淫乱M嬢の和姦調教もの。調教される側であるメリーの視点で、結婚前と結婚後の淫蕩な日常をそれぞれ描いている。序盤は使用人や講師たちによる調教、中盤は結婚前の処女調教、終盤は旦那様の姪や旦那様本人による調教という3部構成だ。
メリーはもともと身寄りのない娘であり、結婚前はとある移動アートギャラリーで暮らしていた。そのギャラリーでは”個人が一番美しく乱れる姿”を展示しており、”展示品“とは緊縛された裸の女たちであった。メリーは、マスターの展示方針に従い、あえて処女のまま緊縛放置の調教を受けることになる。
メリーを用いた作品のタイトルは“処女絶頂”。きつく緊縛された状態で透明な展示箱のなかに入れられ、観客たちに見つめられるだけで絶頂してしまうという、異常な露出マゾ体質の彼女だからこそ成れる珠玉の一品だ。
とはいえ、メリーのマスターもまた、類まれなセンスのある調教師ではあったのだろう。路地裏の浮浪少女に可能性を見出した慧眼も然ることながら、”処女絶頂”など凡人には到底思いつかない。そのコンセプトに思い至ったとしても、実際にそれを実現してみせるのは天才のみに成し得る業だ。
メリーはギャラリーの展示品として数年間を過ごした後、名門サルバトール家当主の嫁として身請けされることになる。サルバトール家には「充分に快楽を得られる身体で身籠った子は優秀に育つ」との考えから、嫁に対して肉体の快楽開発を行うという教育制度がある。メリーはこれを強制されたのではなく、承知のうえで現在の旦那様の嫁として処女を捧げたのだという。
メリーは、メイドたちの手でその淫らな肉体を日々管理されながら、専門の講師によるカリキュラムに従った”授業“を受ける。メリーが教育されるのは、膣快楽だけではない。女体に関する知識やパイズリ奉仕の仕方なども仕込まれ、アナルや尿道の快楽も当然のように開発されていく。そしてその際には、ディルドー、尿道ブジー、クスコといった器具が用いられることになる。
そうして朝昼の日課を終え、夜になれば、いよいよ旦那様の子種汁を頂戴するときだ。”授業”の感想を詳しく旦那様にお伝えし、一日頑張ったご褒美も兼ねて種付けをしていただくのだ。

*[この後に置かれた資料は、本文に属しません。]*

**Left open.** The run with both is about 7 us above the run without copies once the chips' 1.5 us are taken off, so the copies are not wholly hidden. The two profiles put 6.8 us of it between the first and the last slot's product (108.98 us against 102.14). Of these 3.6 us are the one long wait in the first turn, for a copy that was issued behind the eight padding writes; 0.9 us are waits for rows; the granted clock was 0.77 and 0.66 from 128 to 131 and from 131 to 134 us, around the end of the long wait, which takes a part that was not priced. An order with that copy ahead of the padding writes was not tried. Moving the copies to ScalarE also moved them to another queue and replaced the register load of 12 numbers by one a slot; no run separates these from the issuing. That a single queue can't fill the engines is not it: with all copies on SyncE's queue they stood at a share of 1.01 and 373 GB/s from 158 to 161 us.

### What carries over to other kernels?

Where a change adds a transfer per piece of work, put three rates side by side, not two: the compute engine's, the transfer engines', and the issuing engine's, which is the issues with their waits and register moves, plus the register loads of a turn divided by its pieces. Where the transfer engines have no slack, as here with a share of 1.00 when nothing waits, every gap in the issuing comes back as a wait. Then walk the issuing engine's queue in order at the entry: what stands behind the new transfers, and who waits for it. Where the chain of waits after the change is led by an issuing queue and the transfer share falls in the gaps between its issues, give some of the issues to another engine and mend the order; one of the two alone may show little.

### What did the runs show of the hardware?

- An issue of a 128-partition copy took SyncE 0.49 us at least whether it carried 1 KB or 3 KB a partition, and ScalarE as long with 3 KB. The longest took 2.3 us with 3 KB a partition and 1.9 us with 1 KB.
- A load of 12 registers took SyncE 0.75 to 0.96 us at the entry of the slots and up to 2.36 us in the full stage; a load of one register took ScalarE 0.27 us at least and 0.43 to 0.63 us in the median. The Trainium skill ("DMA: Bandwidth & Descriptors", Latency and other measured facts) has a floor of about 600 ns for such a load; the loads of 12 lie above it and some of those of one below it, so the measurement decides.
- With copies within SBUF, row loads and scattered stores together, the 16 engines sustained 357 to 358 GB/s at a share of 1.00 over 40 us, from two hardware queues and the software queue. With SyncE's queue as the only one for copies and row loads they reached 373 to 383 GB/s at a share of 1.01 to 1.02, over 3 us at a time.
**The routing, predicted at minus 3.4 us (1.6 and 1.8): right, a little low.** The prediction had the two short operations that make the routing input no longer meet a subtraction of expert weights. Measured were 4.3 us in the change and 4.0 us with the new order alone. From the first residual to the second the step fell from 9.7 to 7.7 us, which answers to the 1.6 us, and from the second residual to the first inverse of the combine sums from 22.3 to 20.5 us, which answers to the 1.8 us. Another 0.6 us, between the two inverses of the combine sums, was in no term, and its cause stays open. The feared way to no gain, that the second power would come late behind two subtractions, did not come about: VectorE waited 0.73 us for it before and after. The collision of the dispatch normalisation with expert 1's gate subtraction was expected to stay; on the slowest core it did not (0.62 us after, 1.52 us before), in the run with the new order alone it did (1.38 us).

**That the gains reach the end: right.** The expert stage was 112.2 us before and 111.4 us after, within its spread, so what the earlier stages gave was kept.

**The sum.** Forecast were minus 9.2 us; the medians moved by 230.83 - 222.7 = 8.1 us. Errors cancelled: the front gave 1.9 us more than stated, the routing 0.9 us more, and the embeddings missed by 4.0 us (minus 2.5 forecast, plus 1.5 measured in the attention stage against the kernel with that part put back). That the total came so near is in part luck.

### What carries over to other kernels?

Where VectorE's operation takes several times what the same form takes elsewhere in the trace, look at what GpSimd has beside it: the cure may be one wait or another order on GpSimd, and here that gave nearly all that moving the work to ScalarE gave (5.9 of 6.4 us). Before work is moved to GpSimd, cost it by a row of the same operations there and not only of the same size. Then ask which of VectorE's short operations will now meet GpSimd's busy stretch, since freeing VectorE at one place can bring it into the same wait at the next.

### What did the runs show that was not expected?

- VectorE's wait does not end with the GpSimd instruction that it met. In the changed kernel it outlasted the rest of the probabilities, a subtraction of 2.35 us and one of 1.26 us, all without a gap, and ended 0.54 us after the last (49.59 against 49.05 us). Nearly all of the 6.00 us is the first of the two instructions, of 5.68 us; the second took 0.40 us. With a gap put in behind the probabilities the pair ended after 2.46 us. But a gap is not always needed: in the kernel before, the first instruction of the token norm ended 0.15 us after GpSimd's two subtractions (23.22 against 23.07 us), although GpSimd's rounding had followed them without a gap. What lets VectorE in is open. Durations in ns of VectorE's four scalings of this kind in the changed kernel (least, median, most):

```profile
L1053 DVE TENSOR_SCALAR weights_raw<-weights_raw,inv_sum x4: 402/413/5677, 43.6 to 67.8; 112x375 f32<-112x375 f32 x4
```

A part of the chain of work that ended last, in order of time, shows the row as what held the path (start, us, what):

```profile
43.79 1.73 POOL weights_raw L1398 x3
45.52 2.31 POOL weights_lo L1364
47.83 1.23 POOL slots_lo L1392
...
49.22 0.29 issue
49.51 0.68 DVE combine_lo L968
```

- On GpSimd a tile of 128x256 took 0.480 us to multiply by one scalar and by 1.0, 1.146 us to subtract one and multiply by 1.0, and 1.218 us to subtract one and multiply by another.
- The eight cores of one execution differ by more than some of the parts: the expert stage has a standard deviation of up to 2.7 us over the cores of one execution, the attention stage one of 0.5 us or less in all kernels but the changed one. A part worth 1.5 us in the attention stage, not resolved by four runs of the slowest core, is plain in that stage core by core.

なんと素晴らしきサルバトール家の教育制度か。いっぱい調教されて、愛する旦那様の精液をいっぱい貰ったメリーの表情はとても幸せそうだ。きっと彼女は良い子を孕むのだろう。
私は、近作『ラストモール~首吊男子と肉食女子~』から入って、ヨールキ・パールキさんの過去作も幾つか買ったのだけれども、これは本当に素晴らしい作品だった。淫乱マゾヒストな嫁を家ぐるみで調教するという分かりやすいコンセプトで、和姦調教好きにはかなりオススメしやすい。
唯一残念だったのは、作中でメリーが実際に孕むところまで描かれていないことだが、これは公式の作品説明にも「※ボテ腹無し」と注記されているので、さほど大きな問題ではないだろう。